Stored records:

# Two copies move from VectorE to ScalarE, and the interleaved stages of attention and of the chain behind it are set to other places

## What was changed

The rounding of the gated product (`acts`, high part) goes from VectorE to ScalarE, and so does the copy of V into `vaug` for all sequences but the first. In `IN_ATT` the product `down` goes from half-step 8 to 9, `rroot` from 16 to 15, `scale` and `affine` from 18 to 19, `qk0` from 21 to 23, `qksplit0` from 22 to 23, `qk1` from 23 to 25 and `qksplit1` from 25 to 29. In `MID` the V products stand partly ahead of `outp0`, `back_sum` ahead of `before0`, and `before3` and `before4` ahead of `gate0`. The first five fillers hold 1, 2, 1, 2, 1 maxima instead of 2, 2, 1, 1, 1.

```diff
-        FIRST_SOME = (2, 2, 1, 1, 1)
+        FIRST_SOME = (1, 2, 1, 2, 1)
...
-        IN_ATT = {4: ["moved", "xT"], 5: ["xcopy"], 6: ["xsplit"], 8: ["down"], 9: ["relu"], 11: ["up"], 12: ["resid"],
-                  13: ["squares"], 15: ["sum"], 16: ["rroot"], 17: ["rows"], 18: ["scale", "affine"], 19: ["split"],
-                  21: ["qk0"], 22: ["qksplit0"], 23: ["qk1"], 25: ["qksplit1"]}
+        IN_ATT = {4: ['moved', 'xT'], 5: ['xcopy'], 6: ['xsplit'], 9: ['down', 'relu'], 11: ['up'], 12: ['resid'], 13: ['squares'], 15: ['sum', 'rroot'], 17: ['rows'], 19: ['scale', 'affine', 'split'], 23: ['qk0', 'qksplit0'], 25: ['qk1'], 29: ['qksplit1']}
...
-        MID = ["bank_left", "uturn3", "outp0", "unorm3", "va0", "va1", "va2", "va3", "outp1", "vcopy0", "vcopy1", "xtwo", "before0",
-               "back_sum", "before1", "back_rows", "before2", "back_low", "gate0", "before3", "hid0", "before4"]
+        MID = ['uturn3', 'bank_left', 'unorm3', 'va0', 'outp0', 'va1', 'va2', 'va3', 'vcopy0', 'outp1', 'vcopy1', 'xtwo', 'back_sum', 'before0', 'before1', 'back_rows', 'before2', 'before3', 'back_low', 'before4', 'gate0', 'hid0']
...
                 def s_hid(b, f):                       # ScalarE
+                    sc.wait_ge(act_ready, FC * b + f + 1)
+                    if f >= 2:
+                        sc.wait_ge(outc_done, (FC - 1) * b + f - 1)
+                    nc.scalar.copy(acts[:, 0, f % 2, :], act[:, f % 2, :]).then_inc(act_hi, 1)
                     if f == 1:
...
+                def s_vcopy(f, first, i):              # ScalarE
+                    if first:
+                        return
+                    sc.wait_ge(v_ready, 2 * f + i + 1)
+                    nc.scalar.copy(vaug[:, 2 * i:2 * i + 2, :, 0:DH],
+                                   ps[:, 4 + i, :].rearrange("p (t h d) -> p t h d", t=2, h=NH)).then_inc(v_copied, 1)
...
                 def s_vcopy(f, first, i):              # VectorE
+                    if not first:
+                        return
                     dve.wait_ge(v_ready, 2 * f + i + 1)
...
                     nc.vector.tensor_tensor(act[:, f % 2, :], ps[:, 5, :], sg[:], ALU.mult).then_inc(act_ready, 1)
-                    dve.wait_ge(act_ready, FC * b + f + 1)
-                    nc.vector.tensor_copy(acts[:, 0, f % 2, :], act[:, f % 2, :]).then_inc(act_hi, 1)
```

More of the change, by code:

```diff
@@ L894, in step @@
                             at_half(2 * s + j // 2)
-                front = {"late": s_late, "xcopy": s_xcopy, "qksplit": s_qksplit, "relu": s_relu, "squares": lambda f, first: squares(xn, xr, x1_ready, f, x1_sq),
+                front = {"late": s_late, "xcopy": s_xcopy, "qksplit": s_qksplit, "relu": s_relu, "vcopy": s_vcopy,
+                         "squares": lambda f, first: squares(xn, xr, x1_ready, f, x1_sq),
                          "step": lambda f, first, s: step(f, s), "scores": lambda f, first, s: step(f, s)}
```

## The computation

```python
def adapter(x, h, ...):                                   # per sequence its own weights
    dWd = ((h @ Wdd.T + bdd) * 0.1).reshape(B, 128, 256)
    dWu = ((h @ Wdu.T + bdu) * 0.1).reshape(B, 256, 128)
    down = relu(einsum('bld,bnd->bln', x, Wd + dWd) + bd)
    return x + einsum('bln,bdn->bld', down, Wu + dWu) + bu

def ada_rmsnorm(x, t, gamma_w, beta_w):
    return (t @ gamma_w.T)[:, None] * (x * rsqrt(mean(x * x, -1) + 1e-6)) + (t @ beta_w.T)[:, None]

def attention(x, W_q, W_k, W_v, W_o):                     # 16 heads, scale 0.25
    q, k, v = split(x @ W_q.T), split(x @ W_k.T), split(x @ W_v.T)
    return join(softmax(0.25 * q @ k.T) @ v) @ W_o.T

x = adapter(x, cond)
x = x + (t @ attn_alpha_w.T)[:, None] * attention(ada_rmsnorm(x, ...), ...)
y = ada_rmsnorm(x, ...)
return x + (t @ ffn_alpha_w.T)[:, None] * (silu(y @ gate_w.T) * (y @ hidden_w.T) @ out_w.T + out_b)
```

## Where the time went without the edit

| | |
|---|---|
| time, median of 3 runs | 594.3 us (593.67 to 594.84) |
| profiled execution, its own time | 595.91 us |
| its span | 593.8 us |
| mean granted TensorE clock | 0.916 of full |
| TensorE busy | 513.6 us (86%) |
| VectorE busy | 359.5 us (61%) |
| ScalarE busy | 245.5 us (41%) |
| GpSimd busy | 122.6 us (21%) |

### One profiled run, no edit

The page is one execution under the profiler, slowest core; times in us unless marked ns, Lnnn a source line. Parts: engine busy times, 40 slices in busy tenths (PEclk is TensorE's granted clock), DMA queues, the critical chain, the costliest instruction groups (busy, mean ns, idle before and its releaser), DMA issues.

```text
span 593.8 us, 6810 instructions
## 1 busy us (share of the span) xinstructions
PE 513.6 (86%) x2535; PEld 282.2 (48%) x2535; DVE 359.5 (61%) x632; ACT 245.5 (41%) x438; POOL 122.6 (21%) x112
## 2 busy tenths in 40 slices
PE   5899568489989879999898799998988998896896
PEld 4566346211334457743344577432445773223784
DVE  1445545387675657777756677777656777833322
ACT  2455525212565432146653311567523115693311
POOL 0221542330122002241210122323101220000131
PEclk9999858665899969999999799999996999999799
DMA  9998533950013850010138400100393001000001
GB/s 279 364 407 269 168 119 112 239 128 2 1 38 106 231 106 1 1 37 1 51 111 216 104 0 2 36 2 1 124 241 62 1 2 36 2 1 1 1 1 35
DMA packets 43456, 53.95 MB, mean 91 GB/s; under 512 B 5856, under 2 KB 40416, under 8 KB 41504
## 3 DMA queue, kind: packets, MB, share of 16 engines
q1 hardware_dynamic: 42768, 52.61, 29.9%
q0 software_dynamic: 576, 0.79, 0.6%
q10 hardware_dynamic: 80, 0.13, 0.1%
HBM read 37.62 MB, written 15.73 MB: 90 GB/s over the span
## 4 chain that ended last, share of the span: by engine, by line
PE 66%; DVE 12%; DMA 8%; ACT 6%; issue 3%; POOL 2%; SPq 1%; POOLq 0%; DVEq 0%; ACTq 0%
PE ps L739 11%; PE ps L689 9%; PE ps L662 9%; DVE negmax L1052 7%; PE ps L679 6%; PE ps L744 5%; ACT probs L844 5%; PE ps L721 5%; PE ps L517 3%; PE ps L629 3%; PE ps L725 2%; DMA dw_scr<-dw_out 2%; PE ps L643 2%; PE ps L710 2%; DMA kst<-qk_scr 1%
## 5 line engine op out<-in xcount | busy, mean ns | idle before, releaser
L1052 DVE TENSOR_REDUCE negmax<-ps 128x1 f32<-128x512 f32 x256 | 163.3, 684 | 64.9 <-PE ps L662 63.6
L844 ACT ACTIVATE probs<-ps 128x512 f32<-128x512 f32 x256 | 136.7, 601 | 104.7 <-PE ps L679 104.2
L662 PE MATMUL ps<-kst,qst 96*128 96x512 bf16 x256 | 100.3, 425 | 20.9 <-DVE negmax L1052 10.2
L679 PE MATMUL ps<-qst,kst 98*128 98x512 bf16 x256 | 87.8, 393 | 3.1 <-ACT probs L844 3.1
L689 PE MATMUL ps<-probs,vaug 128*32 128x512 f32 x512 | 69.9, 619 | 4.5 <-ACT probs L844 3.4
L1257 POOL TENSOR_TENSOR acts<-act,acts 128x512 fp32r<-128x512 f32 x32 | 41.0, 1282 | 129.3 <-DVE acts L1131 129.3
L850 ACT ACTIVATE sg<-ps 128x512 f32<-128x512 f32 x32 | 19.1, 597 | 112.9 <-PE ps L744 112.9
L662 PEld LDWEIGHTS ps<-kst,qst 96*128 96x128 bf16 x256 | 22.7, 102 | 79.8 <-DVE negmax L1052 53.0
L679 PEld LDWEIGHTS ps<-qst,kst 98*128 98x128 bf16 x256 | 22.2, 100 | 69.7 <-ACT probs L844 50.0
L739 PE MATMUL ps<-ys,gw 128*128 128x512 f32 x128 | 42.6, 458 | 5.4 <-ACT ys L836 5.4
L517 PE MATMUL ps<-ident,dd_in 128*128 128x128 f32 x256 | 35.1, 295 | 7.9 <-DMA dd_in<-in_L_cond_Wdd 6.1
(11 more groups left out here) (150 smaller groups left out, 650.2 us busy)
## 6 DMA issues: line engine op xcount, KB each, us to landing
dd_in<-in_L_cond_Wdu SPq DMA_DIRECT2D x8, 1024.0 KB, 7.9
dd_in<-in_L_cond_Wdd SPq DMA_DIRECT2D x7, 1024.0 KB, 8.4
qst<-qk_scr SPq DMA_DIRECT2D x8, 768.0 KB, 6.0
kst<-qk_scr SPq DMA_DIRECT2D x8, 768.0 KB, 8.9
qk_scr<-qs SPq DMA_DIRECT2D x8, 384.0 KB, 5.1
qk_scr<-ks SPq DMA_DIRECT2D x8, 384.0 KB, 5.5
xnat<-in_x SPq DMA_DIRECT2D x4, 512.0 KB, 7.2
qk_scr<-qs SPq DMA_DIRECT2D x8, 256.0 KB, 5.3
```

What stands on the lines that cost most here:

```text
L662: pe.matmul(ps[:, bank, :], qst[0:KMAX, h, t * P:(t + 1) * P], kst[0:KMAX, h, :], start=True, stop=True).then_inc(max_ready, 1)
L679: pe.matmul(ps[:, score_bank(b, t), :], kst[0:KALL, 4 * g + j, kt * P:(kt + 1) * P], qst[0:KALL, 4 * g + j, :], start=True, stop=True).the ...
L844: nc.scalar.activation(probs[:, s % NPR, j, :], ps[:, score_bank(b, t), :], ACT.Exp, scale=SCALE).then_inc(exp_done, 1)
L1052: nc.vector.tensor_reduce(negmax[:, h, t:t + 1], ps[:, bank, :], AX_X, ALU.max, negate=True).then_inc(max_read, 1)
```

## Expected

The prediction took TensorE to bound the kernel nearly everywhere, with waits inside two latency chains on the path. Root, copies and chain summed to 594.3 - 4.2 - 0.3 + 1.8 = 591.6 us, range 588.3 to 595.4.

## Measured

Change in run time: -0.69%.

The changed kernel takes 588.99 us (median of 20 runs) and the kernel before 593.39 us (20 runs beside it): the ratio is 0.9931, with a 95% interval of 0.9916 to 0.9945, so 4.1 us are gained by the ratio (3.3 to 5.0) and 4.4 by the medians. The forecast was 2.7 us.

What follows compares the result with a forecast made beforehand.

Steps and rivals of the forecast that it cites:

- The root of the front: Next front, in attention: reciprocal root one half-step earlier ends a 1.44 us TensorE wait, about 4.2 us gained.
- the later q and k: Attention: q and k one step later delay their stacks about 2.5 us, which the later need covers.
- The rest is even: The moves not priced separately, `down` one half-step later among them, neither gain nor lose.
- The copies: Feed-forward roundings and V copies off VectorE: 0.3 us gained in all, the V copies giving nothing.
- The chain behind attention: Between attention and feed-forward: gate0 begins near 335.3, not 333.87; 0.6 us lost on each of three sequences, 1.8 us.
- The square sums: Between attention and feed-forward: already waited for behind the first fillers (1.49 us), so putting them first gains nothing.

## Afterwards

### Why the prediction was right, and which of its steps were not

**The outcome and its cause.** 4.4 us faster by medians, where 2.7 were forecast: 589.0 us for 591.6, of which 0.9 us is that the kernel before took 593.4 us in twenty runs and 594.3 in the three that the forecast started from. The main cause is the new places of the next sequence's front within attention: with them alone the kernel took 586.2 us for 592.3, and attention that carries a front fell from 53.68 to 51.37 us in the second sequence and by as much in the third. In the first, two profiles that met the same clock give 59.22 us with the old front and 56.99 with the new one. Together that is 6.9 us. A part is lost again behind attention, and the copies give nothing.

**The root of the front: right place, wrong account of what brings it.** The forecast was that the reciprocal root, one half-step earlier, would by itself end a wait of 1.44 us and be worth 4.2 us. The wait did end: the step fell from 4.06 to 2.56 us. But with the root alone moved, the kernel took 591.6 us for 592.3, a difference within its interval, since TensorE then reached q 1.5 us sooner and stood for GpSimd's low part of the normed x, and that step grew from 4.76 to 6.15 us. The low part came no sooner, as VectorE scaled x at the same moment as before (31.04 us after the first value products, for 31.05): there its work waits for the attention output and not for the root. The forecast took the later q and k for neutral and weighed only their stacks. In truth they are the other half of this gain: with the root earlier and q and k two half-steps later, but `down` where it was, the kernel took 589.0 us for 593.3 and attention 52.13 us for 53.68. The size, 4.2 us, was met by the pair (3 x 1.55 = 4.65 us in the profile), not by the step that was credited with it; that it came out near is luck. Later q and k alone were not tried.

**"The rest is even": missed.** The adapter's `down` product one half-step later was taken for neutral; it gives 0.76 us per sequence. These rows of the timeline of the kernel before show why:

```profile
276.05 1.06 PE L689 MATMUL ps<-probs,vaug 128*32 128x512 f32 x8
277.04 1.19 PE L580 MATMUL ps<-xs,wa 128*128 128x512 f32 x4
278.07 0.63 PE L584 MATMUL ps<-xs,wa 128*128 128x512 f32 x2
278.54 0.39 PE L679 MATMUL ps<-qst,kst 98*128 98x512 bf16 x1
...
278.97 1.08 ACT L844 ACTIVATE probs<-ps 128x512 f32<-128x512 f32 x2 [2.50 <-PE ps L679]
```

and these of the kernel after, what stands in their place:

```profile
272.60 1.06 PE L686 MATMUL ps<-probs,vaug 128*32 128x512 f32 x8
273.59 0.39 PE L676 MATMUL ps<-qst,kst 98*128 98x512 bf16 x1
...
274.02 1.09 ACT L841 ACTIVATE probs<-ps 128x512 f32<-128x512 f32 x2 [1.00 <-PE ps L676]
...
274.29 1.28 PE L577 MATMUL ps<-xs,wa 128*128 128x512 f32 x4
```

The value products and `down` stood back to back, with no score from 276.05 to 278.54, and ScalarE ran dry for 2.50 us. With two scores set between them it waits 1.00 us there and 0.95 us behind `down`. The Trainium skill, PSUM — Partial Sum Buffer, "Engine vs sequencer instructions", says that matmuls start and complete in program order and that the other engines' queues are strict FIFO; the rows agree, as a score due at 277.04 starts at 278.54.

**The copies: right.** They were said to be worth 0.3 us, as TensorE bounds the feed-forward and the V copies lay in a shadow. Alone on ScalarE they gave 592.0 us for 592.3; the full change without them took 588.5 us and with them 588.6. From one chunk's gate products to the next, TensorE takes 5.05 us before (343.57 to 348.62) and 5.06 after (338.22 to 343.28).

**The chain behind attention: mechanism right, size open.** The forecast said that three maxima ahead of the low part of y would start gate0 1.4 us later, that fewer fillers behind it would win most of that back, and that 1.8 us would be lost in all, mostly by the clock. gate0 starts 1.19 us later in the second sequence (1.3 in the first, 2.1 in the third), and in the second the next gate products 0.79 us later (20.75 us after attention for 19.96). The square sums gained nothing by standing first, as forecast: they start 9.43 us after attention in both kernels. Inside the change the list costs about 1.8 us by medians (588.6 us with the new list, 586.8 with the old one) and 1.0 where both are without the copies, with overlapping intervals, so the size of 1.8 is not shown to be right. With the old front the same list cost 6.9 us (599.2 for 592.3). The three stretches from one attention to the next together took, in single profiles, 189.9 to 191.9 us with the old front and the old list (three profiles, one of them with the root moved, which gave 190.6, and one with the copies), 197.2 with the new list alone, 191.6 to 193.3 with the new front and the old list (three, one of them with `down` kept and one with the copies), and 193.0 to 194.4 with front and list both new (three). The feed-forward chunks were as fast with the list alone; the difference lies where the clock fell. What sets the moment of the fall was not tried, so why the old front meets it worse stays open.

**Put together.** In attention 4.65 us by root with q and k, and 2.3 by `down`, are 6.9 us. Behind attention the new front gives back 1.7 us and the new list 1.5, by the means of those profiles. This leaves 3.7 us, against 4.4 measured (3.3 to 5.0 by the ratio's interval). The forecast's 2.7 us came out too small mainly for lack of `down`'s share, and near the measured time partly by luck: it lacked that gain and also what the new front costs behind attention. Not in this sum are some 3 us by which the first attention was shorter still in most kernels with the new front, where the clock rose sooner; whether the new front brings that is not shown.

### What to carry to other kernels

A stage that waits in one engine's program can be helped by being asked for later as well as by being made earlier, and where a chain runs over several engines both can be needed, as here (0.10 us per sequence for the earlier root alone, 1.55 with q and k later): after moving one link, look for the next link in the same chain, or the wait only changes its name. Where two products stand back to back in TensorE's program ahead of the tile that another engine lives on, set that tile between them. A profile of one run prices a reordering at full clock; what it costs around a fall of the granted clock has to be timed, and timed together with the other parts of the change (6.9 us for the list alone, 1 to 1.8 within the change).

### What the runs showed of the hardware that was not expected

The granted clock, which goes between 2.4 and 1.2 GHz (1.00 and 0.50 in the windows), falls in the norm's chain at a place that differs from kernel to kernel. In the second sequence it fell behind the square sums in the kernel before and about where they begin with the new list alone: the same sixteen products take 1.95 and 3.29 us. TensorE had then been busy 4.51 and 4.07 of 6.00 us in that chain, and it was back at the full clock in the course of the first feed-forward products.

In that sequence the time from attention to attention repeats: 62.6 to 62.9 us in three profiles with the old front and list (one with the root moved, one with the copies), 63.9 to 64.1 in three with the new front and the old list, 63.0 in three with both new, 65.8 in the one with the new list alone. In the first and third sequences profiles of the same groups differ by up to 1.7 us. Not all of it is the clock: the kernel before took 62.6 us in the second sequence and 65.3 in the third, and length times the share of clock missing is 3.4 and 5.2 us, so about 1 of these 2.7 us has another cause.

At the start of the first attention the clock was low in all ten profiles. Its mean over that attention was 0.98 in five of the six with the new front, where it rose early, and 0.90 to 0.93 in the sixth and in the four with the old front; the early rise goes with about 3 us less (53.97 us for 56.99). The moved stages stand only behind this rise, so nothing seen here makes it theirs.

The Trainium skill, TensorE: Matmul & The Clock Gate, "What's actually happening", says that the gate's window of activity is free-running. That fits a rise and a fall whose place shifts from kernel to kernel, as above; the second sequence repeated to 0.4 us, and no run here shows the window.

■ **Task statement**
Which lines above include the string "reshape"? Show them.

■ **Exercise response**
    dWd = ((h @ Wdd.T + bdd) * 0.1).reshape(B, 128, 256)
    dWu = ((h @ Wdu.T + bdu) * 0.1).reshape(B, 256, 128)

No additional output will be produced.